**The task:** For the word "done", find each line in the entries where it occurs and copy that line.

**Records supplied:**
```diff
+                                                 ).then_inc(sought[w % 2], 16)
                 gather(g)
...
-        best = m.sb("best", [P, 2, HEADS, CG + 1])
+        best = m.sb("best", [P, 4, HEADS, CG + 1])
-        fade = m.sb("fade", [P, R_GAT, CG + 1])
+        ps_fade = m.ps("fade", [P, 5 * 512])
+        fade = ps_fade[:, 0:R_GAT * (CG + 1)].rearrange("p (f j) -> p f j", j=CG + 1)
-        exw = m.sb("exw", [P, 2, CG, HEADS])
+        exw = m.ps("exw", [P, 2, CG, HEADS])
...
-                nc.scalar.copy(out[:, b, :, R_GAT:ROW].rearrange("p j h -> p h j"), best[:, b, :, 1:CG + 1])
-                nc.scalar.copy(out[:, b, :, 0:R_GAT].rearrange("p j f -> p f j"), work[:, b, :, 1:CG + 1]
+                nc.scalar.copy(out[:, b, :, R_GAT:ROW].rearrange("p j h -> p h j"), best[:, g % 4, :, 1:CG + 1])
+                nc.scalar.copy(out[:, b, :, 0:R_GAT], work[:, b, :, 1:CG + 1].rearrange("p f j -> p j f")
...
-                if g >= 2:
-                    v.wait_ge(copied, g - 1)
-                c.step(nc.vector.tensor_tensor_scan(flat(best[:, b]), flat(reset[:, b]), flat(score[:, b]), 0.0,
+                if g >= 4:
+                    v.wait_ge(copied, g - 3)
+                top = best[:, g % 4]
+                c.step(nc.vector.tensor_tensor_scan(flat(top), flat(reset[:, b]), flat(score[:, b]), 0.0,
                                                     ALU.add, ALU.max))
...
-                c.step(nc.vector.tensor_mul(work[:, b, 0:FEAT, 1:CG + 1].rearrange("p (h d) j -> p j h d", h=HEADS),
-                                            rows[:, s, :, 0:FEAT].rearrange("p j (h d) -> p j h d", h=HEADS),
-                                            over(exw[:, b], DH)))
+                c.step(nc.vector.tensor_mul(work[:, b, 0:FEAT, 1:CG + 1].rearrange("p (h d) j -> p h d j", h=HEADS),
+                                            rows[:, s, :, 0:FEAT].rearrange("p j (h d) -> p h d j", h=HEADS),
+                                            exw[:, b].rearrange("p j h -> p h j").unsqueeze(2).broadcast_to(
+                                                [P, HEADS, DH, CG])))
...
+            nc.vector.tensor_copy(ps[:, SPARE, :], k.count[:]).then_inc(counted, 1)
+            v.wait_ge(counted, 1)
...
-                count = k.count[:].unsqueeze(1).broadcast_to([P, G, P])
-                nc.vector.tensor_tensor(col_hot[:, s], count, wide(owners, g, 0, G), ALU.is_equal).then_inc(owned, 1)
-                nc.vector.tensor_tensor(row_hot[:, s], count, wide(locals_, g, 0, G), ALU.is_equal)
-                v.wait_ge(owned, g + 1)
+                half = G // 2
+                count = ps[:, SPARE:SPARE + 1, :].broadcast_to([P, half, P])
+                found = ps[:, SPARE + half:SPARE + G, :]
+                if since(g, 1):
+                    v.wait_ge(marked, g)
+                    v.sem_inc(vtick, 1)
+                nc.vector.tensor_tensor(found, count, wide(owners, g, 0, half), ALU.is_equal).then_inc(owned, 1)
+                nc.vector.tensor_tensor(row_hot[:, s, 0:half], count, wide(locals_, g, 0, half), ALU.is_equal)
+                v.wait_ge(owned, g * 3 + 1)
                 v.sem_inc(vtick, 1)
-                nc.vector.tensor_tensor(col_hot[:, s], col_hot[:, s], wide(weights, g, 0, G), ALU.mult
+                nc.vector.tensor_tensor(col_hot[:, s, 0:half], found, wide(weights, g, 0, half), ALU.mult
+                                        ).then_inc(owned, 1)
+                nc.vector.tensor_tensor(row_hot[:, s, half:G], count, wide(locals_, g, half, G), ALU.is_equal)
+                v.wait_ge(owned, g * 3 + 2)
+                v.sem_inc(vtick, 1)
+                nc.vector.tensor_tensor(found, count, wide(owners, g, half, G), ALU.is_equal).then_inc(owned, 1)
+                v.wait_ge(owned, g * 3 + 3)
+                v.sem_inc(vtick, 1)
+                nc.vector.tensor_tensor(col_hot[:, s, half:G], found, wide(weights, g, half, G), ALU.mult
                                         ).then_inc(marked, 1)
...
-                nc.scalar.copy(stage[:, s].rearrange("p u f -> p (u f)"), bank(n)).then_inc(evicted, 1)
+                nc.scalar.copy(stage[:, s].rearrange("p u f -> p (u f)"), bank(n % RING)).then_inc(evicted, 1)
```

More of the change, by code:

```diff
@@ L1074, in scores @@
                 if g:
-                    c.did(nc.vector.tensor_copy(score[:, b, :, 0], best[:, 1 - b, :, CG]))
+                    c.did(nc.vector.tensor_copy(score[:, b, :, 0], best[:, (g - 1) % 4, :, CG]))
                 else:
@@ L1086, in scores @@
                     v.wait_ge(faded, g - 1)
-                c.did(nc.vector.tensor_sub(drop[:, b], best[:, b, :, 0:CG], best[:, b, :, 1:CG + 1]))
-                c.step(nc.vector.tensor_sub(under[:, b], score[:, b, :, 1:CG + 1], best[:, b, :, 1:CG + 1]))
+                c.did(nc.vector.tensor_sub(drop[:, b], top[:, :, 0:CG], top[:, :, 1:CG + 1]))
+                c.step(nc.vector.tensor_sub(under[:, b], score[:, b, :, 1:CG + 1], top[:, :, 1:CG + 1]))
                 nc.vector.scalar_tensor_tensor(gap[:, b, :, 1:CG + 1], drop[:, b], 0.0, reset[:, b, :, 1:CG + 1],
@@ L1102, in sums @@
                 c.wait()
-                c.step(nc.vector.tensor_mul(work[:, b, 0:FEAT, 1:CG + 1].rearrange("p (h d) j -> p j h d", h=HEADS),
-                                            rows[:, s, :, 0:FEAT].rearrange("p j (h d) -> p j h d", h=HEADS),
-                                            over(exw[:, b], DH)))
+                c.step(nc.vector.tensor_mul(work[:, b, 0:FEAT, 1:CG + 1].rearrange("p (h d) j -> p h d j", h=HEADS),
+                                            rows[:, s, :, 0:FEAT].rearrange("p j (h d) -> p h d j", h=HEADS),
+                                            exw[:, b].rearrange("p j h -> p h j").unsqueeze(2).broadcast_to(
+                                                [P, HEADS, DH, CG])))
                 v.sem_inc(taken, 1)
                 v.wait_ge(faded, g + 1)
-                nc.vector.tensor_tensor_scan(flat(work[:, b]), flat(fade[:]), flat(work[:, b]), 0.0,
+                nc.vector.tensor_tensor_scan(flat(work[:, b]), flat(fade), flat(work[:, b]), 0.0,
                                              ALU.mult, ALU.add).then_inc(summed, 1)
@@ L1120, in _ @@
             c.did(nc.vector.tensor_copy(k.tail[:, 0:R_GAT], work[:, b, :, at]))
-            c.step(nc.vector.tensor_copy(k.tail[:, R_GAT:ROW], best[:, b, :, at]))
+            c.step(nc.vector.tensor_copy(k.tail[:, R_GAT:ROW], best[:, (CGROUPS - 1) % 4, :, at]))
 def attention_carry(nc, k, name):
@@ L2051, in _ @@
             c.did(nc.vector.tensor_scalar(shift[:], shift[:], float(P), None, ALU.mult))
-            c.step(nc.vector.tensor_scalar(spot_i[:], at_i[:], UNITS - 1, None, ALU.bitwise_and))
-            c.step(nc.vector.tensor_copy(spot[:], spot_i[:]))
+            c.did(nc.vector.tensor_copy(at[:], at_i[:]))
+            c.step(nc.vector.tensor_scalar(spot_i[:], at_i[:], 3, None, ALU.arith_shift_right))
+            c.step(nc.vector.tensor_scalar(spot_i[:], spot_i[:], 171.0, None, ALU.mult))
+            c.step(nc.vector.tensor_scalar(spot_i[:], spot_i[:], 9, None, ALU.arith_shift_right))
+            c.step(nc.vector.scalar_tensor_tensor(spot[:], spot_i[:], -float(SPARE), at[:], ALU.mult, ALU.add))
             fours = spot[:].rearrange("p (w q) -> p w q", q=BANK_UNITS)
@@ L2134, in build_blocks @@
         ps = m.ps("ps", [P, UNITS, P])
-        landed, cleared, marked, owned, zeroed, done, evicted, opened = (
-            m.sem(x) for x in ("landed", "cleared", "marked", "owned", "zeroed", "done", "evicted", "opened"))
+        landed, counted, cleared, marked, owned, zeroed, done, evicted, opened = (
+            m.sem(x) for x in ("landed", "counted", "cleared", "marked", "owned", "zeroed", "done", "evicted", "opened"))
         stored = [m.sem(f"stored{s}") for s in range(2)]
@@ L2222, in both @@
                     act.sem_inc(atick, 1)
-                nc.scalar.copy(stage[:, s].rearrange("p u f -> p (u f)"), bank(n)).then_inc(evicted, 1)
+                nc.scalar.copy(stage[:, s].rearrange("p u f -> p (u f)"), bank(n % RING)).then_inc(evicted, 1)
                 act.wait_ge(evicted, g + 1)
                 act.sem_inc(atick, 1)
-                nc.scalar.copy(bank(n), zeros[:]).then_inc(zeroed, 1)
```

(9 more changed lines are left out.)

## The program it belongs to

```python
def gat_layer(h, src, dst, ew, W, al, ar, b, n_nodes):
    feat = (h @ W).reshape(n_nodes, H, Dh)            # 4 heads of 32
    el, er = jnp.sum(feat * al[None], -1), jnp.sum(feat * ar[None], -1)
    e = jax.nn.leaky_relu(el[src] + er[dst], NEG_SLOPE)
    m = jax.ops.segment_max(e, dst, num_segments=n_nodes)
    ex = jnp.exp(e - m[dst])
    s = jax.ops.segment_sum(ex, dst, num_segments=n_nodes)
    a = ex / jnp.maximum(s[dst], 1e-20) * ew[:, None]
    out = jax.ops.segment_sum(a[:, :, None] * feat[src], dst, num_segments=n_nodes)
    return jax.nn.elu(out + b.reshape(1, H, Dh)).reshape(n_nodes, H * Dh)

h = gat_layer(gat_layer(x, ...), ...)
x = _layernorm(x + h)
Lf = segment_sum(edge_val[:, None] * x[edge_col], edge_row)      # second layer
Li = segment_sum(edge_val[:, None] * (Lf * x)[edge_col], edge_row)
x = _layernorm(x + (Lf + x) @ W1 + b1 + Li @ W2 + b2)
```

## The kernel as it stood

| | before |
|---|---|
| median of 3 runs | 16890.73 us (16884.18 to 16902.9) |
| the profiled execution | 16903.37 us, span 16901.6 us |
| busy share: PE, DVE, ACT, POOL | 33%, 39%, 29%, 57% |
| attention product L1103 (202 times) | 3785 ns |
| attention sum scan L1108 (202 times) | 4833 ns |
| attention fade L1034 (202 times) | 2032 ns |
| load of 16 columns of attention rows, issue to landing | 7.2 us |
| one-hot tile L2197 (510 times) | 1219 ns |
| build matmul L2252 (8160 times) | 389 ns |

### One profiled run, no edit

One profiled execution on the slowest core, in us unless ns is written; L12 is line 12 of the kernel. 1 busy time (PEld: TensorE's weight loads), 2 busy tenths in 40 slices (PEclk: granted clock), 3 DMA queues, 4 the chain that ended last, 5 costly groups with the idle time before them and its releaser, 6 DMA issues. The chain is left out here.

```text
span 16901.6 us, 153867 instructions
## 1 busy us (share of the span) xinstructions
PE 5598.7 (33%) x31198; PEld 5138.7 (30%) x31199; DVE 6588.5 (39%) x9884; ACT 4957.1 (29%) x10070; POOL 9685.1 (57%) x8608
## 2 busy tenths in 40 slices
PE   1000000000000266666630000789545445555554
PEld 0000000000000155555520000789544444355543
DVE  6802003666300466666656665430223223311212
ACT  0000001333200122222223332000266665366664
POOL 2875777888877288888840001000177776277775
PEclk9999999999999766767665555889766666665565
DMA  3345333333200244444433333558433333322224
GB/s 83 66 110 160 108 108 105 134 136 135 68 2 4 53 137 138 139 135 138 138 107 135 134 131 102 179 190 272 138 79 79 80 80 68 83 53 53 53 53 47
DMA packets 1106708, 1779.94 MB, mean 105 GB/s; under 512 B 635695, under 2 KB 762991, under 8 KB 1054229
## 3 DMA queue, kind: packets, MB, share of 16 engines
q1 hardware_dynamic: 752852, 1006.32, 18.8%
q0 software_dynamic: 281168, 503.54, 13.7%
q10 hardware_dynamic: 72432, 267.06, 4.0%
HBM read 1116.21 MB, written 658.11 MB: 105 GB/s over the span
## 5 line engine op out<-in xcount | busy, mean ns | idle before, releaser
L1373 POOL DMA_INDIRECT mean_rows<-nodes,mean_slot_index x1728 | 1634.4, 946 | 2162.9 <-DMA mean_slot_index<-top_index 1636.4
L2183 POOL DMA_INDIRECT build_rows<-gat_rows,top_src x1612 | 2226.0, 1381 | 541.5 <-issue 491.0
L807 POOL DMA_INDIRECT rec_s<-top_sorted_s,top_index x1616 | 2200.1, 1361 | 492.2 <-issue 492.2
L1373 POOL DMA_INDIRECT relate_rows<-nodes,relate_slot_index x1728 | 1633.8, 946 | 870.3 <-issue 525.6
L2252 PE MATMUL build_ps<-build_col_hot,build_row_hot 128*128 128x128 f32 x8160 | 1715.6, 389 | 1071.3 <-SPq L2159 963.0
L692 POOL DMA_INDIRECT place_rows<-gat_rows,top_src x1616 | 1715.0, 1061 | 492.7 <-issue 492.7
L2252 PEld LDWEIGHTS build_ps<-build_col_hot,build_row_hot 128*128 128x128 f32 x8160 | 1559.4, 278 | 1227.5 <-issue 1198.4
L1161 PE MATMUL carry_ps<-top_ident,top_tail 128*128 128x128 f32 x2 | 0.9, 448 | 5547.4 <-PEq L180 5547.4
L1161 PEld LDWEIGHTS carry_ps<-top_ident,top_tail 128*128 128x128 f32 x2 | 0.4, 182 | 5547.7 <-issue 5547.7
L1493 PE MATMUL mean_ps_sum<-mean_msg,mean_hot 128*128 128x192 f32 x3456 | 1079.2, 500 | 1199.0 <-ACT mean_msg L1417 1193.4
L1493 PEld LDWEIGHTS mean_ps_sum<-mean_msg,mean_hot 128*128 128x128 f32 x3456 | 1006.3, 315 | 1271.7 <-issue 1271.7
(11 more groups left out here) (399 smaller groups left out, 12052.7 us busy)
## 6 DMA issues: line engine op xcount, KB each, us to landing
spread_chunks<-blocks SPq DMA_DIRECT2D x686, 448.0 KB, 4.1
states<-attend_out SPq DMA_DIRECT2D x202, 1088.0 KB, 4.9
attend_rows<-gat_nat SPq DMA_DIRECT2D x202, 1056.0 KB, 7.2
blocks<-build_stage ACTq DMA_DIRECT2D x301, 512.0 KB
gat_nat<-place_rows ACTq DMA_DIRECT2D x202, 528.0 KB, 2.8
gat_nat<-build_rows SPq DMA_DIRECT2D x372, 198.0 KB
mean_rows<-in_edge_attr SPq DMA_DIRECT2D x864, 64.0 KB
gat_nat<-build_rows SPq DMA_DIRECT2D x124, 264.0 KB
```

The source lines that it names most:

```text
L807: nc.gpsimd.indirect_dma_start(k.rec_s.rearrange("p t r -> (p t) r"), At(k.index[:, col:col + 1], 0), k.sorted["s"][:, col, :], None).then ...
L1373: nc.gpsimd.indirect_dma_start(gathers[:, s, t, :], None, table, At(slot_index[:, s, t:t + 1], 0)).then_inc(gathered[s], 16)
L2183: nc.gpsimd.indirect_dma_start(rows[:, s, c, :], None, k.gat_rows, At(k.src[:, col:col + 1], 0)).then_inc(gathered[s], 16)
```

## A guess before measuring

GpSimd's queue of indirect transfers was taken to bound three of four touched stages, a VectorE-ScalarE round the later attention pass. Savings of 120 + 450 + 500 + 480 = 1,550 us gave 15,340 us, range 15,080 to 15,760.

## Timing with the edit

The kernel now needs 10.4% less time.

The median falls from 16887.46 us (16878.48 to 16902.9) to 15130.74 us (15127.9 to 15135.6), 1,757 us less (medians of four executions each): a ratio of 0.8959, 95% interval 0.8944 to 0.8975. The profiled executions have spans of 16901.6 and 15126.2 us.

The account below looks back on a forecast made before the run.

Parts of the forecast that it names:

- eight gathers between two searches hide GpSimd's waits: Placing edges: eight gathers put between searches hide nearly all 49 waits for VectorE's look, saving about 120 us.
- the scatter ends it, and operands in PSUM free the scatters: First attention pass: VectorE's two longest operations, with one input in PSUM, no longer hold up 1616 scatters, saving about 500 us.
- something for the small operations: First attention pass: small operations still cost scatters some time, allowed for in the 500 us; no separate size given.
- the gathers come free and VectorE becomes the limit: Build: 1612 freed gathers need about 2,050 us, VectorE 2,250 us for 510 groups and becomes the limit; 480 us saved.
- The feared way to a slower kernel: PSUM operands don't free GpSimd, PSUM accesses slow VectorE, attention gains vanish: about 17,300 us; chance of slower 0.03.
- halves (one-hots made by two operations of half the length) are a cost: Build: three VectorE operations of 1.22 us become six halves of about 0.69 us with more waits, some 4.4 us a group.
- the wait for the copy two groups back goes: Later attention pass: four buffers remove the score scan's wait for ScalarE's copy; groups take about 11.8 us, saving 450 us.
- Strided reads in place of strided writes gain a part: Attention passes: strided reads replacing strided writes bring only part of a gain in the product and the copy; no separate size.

**Written solution:**
-        landed, cleared, marked, owned, zeroed, done, evicted, opened = (
-            m.sem(x) for x in ("landed", "cleared", "marked", "owned", "zeroed", "done", "evicted", "opened"))
+        landed, counted, cleared, marked, owned, zeroed, done, evicted, opened = (
+            m.sem(x) for x in ("landed", "counted", "cleared", "marked", "owned", "zeroed", "done", "evicted", "opened"))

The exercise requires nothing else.